Werner Fenchel

Moritz Werner Fenchel ( May 3, 1905 in Berlin, † January 24, 1988 in Copenhagen) was a Danish mathematician with German roots.

Fennel was the son of a merchant and studied from 1923 Mathematics and Physics ( with Erwin Schrödinger ) at the Humboldt University of Berlin, where he received his doctorate in 1928 at Ludwig Bieberbach (over curvature and torsion of closed space curves, Mathematische Annalen Bd.101, 1929, S .238 ). From 1928 to 1933 he was assistant to Edmund Landau at the University of Göttingen. In 1930, he worked as a Rockefeller Fellow guest stays in Copenhagen with Harald Bohr and Tommy BONNESEN and in Rome by Tullio Levi -Civita. In 1933 he fled as a Jew from the Nazis to Denmark, where he fought with translations and as an editor of the Zentralblatt für Mathematik and research associate at the Mathematical Seminar of the University of Copenhagen was before he taught at the Technical University in Copenhagen in 1938. From 1942 he was a lecturer in mathematics at the University of Copenhagen. In 1943 he fled to Sweden, where he taught until 1945 in Lund in the Danish school. From 1947 he was a lecturer at the Technical University in Copenhagen. From 1949 to 1951 he was in the U.S. at the University of Southern California, Stanford University and Princeton University. From 1952 he was professor of mechanics at the Technical University in Copenhagen and from 1956 professor at the University of Copenhagen. In 1974 he retired.

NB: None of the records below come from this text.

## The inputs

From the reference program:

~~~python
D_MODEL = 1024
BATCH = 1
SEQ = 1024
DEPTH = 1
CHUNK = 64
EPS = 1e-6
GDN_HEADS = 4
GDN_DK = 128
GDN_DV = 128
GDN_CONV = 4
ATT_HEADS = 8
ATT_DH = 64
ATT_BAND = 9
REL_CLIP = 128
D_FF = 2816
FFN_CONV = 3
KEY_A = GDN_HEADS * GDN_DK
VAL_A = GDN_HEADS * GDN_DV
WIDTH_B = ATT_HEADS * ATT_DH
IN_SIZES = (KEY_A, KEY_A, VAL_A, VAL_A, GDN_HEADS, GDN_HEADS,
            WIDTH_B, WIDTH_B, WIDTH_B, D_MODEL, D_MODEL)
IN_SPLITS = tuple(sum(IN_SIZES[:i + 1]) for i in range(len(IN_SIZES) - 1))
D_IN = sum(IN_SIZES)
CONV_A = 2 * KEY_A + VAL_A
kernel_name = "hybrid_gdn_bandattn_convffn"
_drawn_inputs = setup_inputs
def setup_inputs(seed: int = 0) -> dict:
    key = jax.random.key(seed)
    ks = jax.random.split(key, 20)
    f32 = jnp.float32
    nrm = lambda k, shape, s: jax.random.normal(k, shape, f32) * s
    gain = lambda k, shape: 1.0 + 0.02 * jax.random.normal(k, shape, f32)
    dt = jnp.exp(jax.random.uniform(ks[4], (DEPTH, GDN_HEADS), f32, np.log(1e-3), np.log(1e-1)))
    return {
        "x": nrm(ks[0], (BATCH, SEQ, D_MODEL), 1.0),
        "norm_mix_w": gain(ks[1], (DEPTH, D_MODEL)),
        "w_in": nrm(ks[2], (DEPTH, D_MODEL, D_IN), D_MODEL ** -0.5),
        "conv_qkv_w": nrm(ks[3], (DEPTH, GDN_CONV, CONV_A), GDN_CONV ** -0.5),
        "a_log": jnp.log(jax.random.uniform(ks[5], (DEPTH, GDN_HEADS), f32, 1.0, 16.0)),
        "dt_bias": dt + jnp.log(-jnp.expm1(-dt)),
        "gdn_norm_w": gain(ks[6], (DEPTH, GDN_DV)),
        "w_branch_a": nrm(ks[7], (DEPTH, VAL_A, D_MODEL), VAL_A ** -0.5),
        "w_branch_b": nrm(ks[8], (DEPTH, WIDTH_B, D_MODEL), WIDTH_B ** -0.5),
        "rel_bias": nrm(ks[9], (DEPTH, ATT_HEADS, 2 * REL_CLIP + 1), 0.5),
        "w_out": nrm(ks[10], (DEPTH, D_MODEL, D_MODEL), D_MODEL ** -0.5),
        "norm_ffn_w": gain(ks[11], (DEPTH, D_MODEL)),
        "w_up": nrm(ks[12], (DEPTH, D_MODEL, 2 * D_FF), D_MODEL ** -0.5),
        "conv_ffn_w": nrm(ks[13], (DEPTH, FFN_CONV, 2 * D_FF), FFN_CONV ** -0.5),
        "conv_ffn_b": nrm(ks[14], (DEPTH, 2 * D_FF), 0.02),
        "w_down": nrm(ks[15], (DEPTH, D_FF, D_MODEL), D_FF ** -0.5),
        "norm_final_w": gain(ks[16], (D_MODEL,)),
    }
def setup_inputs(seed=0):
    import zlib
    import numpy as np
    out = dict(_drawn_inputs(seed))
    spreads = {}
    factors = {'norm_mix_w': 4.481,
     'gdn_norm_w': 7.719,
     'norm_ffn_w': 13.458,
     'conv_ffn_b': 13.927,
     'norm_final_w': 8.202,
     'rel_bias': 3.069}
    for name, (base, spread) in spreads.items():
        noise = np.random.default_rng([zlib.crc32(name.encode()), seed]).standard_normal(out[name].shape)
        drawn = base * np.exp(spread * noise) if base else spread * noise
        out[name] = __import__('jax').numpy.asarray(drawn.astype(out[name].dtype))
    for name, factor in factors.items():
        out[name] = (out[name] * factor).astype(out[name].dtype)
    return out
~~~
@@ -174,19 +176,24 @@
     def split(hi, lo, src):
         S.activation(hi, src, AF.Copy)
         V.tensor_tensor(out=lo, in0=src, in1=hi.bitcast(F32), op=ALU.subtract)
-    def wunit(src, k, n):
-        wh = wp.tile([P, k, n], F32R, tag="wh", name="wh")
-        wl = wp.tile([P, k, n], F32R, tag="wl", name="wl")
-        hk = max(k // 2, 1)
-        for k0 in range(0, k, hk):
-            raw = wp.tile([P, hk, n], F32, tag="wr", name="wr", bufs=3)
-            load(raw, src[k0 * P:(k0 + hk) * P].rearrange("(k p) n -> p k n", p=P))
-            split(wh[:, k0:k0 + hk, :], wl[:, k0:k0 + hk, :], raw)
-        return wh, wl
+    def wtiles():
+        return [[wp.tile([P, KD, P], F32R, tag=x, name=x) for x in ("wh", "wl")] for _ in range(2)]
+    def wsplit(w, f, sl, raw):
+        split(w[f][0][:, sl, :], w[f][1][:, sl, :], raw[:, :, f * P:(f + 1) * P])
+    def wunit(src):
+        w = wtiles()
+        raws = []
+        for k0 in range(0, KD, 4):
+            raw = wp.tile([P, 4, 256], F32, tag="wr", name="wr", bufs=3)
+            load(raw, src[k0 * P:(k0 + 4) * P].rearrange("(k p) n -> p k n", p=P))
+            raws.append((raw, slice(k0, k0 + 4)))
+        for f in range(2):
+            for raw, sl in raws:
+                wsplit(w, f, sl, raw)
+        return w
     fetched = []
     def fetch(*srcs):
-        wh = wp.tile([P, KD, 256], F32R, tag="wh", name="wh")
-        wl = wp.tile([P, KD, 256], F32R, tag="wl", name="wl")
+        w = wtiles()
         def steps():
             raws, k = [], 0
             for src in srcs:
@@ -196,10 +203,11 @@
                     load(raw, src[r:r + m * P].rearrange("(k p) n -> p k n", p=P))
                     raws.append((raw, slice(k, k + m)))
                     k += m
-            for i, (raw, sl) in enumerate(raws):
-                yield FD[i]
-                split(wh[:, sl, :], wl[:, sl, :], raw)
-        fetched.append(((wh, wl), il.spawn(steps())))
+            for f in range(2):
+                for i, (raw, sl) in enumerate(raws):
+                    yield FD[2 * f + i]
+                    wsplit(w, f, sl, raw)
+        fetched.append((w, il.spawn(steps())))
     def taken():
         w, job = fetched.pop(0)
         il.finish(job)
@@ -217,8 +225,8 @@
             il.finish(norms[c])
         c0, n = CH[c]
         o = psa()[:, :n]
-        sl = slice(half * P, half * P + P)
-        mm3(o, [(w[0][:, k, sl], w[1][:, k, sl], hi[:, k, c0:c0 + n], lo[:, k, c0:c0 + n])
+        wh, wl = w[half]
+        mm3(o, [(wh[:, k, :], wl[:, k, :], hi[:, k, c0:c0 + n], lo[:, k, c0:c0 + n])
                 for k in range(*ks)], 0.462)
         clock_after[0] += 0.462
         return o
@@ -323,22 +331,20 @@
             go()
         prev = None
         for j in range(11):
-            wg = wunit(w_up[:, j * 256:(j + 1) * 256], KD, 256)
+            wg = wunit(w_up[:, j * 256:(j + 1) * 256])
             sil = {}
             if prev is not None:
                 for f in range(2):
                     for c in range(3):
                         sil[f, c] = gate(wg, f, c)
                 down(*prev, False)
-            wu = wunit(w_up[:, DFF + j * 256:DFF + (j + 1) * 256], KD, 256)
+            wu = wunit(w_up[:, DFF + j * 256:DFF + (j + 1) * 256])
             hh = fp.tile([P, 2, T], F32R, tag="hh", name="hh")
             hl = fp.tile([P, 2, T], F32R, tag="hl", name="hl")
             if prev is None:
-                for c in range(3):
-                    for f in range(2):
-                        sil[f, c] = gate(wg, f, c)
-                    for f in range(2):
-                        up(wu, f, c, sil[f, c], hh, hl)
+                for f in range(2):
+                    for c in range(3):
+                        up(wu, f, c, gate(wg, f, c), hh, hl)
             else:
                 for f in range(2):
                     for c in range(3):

Fennel employed, inter alia, to with differential geometry, geometry of numbers and theory of convexity, and later with the discontinuous groups of motions in the Euclidean plane. With Jakob Nielsen, he is named for the Fenchel- Nielsen coordinates on Teichmüller space.

In 1946 he was admitted to the Royal Danish Academy of Sciences. He published the collected works of Jakob Nielsen.

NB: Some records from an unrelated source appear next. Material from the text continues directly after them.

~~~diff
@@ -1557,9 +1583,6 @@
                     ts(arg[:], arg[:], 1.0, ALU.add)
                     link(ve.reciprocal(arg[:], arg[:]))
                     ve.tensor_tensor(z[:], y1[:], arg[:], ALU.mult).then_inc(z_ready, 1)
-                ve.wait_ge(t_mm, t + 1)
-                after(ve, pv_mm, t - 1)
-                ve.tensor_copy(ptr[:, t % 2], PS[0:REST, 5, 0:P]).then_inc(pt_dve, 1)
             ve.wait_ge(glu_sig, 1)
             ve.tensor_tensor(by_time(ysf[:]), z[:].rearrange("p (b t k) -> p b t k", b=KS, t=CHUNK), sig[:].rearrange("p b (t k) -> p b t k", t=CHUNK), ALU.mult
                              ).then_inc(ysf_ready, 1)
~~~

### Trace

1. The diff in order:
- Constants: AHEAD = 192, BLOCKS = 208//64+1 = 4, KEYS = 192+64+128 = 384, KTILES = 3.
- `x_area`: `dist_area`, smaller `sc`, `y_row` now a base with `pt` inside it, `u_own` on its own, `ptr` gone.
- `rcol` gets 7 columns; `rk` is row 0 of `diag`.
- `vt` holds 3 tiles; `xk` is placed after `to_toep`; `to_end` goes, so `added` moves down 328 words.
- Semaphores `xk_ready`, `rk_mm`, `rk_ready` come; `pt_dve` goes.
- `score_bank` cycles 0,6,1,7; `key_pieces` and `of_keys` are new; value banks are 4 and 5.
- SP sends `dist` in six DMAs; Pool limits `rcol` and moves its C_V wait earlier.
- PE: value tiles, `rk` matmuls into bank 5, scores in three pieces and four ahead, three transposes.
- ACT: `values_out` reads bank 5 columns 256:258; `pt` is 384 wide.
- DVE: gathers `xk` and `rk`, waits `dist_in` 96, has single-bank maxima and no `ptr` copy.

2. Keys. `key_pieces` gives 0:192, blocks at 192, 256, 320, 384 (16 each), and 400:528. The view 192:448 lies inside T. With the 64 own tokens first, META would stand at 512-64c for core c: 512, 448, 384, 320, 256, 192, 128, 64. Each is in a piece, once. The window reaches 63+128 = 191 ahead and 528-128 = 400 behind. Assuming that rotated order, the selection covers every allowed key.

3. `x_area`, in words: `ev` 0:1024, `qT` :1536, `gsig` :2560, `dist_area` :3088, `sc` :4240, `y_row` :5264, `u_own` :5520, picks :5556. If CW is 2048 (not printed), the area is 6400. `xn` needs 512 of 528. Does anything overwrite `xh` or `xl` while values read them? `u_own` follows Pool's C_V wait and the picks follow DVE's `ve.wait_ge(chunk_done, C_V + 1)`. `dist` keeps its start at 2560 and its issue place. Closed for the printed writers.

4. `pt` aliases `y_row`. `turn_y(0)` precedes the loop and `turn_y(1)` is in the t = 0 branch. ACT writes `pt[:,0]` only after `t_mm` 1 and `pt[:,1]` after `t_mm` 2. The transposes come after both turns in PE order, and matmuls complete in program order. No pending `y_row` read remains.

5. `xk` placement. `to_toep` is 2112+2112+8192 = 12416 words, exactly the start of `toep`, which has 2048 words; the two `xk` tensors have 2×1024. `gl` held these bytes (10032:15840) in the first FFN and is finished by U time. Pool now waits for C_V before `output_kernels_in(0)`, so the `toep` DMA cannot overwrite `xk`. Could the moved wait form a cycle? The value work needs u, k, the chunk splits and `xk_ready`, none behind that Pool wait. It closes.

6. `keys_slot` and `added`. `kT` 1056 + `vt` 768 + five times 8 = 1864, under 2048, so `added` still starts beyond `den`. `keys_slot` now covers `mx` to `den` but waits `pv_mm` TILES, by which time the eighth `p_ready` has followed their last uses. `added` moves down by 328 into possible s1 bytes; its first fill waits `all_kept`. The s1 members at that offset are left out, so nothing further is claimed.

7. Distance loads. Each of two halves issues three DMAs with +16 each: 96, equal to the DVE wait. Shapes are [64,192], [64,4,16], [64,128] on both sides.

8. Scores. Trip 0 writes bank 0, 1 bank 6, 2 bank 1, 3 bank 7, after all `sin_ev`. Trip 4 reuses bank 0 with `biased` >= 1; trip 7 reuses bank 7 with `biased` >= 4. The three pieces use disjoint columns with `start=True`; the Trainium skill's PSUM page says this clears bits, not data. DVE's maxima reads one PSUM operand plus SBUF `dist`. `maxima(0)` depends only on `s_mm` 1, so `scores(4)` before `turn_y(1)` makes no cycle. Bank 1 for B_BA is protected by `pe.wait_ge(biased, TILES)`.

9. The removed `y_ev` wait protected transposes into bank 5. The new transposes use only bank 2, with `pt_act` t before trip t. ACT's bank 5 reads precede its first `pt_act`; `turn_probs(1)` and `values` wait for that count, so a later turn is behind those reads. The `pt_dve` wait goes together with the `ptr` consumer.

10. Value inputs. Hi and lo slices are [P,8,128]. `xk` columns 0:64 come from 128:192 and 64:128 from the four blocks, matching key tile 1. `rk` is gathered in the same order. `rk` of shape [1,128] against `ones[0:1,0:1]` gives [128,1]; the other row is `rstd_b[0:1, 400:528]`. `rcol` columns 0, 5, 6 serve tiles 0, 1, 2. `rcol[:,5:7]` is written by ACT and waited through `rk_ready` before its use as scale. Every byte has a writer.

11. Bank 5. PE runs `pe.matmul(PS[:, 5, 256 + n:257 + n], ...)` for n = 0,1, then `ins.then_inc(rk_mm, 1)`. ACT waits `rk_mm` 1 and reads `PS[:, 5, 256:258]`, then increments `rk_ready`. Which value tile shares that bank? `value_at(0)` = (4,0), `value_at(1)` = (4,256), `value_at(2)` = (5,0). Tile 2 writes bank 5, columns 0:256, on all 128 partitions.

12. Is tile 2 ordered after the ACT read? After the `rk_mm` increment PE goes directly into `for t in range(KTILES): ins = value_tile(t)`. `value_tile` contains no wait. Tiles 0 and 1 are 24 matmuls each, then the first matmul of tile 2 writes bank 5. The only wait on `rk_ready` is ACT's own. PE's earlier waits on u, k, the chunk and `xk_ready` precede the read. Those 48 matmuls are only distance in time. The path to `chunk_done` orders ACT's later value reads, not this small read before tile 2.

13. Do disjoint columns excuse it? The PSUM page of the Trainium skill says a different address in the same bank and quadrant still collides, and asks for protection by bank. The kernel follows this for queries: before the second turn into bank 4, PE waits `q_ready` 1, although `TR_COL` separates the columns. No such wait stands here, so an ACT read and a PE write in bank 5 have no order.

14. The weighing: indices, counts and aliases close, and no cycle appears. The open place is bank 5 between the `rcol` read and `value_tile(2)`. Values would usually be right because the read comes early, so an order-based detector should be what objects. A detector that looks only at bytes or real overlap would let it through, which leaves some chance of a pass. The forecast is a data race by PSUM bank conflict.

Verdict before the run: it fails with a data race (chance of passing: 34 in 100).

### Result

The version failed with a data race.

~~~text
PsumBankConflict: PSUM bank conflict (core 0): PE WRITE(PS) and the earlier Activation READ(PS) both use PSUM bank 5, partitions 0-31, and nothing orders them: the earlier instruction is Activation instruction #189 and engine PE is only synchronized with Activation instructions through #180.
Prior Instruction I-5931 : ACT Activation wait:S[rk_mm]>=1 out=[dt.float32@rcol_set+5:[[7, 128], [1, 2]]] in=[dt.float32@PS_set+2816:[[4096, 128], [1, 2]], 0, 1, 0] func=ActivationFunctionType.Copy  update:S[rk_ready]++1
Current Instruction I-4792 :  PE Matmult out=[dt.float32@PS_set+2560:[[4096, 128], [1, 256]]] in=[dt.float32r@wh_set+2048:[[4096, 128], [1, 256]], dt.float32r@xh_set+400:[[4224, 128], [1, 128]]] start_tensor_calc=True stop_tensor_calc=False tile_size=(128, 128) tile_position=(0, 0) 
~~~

He was married since 1933 with Kate Sperling ( 1905-1983 ), also a mathematician and Jewish woman who fled from Germany and the circumstances of the times could not graduate accordingly. She was in Berlin in 1928 her teacher's exam in mathematics, was at times a math teacher, published several papers on group theory and taught in the late 1960s in part-time at Aarhus University.

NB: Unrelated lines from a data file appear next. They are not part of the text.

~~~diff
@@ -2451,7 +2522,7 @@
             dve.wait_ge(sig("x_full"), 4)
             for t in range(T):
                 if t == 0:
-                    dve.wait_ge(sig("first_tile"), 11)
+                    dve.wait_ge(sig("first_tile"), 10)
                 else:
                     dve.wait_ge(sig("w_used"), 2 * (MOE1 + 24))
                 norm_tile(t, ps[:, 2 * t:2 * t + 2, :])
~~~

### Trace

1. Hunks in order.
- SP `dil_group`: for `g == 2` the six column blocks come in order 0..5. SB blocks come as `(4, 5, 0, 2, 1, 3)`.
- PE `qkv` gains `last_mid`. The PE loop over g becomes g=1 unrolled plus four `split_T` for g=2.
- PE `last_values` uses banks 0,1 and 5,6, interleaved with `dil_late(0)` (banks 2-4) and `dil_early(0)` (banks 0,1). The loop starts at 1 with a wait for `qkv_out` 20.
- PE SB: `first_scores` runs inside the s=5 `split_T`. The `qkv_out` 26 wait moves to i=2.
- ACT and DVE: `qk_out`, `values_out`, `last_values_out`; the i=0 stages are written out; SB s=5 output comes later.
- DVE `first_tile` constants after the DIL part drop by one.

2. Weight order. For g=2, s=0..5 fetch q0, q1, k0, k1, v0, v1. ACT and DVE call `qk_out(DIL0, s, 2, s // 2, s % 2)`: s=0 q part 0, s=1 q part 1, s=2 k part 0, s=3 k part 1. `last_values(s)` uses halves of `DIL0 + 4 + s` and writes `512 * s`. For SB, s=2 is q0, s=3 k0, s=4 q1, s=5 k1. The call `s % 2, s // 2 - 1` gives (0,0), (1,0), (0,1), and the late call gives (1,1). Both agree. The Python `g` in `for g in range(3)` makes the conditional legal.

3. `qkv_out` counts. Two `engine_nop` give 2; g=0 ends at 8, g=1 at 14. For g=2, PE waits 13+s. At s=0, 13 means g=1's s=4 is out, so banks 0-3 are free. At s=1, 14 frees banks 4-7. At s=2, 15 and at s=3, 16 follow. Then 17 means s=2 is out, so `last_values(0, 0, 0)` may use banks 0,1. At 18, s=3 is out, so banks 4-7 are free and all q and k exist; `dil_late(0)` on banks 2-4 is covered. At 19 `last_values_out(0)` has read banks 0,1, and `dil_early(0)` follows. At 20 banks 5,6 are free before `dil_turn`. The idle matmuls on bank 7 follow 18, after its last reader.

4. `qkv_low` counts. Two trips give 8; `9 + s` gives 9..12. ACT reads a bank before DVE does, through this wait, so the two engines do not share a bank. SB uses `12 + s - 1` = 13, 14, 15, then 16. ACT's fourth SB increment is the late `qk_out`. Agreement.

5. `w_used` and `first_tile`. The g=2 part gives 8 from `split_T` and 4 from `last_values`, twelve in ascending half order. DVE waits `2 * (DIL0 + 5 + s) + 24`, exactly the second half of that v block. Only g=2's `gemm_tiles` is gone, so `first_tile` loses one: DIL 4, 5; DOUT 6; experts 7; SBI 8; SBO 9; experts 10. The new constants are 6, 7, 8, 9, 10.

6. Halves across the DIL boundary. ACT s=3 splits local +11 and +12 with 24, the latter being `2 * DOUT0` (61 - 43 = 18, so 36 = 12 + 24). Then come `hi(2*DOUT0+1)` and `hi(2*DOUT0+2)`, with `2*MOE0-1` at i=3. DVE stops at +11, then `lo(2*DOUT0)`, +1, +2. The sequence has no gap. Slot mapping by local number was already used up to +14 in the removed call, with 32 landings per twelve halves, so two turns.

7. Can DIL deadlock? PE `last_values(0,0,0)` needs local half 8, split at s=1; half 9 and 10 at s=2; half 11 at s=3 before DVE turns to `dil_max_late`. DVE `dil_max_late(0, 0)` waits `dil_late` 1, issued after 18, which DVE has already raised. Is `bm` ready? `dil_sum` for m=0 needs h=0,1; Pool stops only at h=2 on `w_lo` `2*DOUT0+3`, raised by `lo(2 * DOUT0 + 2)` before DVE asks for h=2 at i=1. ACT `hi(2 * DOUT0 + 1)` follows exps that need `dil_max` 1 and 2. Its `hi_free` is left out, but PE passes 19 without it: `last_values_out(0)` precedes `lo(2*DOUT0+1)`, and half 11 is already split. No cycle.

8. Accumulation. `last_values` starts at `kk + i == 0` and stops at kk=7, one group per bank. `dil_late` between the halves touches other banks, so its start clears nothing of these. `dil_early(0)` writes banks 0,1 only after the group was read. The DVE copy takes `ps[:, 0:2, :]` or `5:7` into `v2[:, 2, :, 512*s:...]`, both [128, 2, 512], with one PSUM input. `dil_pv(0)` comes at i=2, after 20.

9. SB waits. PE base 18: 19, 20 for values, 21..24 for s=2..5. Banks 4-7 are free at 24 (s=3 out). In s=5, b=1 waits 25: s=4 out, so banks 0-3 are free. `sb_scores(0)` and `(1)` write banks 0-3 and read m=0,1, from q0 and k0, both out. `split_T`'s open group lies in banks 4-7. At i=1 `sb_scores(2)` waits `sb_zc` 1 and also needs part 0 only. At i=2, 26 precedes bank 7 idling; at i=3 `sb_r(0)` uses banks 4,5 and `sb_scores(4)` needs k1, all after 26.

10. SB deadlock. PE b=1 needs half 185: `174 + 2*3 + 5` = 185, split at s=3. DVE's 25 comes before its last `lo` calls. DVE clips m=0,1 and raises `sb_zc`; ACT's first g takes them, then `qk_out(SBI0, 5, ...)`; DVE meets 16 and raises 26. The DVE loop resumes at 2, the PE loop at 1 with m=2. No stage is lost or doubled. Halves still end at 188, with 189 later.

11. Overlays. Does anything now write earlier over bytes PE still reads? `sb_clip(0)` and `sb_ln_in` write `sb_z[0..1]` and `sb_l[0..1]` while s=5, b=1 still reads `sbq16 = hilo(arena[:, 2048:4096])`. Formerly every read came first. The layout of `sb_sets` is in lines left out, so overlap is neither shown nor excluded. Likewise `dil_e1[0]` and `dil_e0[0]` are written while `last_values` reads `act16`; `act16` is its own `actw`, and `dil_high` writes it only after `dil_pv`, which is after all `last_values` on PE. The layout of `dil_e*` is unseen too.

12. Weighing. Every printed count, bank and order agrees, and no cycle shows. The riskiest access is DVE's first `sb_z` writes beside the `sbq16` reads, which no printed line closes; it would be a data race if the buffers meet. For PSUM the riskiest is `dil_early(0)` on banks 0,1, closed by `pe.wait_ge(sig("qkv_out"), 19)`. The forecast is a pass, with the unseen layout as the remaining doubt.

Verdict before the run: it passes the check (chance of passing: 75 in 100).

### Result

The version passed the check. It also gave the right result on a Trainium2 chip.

To fennel students Peter Scherk heard.

Writings

  • With T. BONNESEN: Theory of convex bodies. Results in mathematics, Springer -Verlag, 1934, 1974.
  • With T. BONNESEN: Elementary Geometry in hyperbolic space. de Gruyter 1989.
  • Memories from the period of study. In: Yearbook surveys mathematics. BI Publisher 1980.
  • Convexity through the ages. In: Gruber, Wills (Editor): Convexity and its applications. Birkhäuser 1983.